◆ **How to complete this task**:
Your output should be the lines of the entries below, exactly, from the first one through the line that holds "TPB, 8], U32)".

◆ **Source records**:
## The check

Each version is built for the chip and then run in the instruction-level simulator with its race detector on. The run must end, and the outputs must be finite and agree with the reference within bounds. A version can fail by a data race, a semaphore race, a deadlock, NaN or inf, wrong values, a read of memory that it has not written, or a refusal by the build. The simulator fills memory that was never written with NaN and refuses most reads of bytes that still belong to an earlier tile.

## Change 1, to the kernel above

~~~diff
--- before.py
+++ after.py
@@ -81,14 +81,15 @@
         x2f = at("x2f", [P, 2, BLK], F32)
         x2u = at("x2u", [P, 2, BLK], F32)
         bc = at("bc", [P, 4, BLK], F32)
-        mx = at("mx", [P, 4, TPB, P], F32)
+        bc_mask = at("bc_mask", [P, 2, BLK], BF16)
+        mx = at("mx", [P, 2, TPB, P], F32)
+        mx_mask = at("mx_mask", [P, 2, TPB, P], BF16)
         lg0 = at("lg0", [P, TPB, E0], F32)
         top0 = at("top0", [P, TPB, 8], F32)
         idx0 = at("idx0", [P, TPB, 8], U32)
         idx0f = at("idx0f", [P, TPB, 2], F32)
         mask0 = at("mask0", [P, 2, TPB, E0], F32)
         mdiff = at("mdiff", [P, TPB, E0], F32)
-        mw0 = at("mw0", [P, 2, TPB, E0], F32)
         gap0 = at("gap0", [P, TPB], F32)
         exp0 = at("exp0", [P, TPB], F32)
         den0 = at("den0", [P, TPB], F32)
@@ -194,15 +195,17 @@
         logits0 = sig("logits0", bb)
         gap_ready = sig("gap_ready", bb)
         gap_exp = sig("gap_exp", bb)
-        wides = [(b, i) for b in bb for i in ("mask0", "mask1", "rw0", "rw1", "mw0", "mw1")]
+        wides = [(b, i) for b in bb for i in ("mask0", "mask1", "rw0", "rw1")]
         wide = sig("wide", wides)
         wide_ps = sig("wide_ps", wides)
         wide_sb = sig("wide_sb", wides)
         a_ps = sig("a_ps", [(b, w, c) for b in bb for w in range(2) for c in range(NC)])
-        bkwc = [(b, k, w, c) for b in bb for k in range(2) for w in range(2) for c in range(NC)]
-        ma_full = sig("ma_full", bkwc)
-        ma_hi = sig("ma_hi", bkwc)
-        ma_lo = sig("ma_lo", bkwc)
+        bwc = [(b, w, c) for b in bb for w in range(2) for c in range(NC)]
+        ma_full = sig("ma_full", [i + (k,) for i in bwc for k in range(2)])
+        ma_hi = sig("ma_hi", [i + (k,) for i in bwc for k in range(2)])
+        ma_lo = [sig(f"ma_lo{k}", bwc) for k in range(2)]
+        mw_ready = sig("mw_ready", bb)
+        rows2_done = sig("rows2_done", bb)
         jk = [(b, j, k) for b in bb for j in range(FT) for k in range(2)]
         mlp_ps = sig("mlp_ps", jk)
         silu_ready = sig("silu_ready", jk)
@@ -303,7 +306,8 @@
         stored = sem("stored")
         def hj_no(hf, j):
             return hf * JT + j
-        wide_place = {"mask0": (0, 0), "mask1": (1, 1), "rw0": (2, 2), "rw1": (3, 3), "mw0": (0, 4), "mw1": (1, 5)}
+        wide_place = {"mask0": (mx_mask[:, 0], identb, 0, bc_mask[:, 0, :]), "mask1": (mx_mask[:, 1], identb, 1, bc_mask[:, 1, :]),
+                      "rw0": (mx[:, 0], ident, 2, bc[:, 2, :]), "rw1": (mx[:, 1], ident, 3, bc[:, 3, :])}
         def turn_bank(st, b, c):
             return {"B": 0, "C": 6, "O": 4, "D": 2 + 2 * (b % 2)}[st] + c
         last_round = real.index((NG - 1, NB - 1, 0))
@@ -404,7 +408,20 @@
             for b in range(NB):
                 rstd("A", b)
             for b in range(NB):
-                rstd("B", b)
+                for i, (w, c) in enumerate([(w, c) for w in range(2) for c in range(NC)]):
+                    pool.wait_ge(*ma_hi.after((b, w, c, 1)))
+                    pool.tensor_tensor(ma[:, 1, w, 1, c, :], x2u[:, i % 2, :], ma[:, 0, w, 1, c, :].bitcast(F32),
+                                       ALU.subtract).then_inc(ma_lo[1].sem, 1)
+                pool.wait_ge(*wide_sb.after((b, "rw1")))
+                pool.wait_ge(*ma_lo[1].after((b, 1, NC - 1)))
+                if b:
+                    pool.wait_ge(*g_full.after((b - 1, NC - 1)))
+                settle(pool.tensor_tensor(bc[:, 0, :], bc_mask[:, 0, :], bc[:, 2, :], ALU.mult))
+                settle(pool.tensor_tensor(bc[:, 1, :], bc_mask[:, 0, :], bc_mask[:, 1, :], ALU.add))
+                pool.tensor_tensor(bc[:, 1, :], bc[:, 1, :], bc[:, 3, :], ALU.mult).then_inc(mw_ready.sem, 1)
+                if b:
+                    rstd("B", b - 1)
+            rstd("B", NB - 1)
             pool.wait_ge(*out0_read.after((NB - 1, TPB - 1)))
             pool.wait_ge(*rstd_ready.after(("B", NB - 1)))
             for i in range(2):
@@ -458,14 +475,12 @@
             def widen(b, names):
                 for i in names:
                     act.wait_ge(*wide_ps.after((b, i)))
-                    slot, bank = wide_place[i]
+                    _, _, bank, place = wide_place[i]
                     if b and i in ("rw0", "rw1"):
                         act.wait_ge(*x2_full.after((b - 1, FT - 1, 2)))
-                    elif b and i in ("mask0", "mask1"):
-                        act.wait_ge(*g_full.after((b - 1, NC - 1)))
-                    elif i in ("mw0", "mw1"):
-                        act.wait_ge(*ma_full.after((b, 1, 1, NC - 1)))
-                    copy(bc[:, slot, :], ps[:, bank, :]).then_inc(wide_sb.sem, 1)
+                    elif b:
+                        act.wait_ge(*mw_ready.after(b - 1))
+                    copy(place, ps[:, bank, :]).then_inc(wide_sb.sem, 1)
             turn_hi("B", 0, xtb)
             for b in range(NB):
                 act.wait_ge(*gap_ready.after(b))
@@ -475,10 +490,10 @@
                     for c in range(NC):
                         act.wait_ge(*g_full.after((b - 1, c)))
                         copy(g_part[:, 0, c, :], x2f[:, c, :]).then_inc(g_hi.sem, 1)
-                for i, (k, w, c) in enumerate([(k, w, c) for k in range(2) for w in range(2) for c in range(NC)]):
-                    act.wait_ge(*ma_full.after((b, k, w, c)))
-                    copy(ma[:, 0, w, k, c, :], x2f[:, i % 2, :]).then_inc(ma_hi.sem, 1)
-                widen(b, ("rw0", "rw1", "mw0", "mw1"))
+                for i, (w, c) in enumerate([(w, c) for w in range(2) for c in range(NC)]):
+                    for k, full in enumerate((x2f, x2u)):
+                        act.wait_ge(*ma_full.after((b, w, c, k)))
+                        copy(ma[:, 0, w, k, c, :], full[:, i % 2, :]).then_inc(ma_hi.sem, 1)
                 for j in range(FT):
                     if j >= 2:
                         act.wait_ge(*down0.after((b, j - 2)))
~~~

◆ **Result below**:
## The check

Each version is built for the chip and then run in the instruction-level simulator with its race detector on. The run must end, and the outputs must be finite and agree with the reference within bounds. A version can fail by a data race, a semaphore race, a deadlock, NaN or inf, wrong values, a read of memory that it has not written, or a refusal by the build. The simulator fills memory that was never written with NaN and refuses most reads of bytes that still belong to an earlier tile.

## Change 1, to the kernel above

~~~diff
--- before.py
+++ after.py
@@ -81,14 +81,15 @@
         x2f = at("x2f", [P, 2, BLK], F32)
         x2u = at("x2u", [P, 2, BLK], F32)
         bc = at("bc", [P, 4, BLK], F32)
-        mx = at("mx", [P, 4, TPB, P], F32)
+        bc_mask = at("bc_mask", [P, 2, BLK], BF16)
+        mx = at("mx", [P, 2, TPB, P], F32)
+        mx_mask = at("mx_mask", [P, 2, TPB, P], BF16)
         lg0 = at("lg0", [P, TPB, E0], F32)
         top0 = at("top0", [P, TPB, 8], F32)
         idx0 = at("idx0", [P, TPB, 8], U32)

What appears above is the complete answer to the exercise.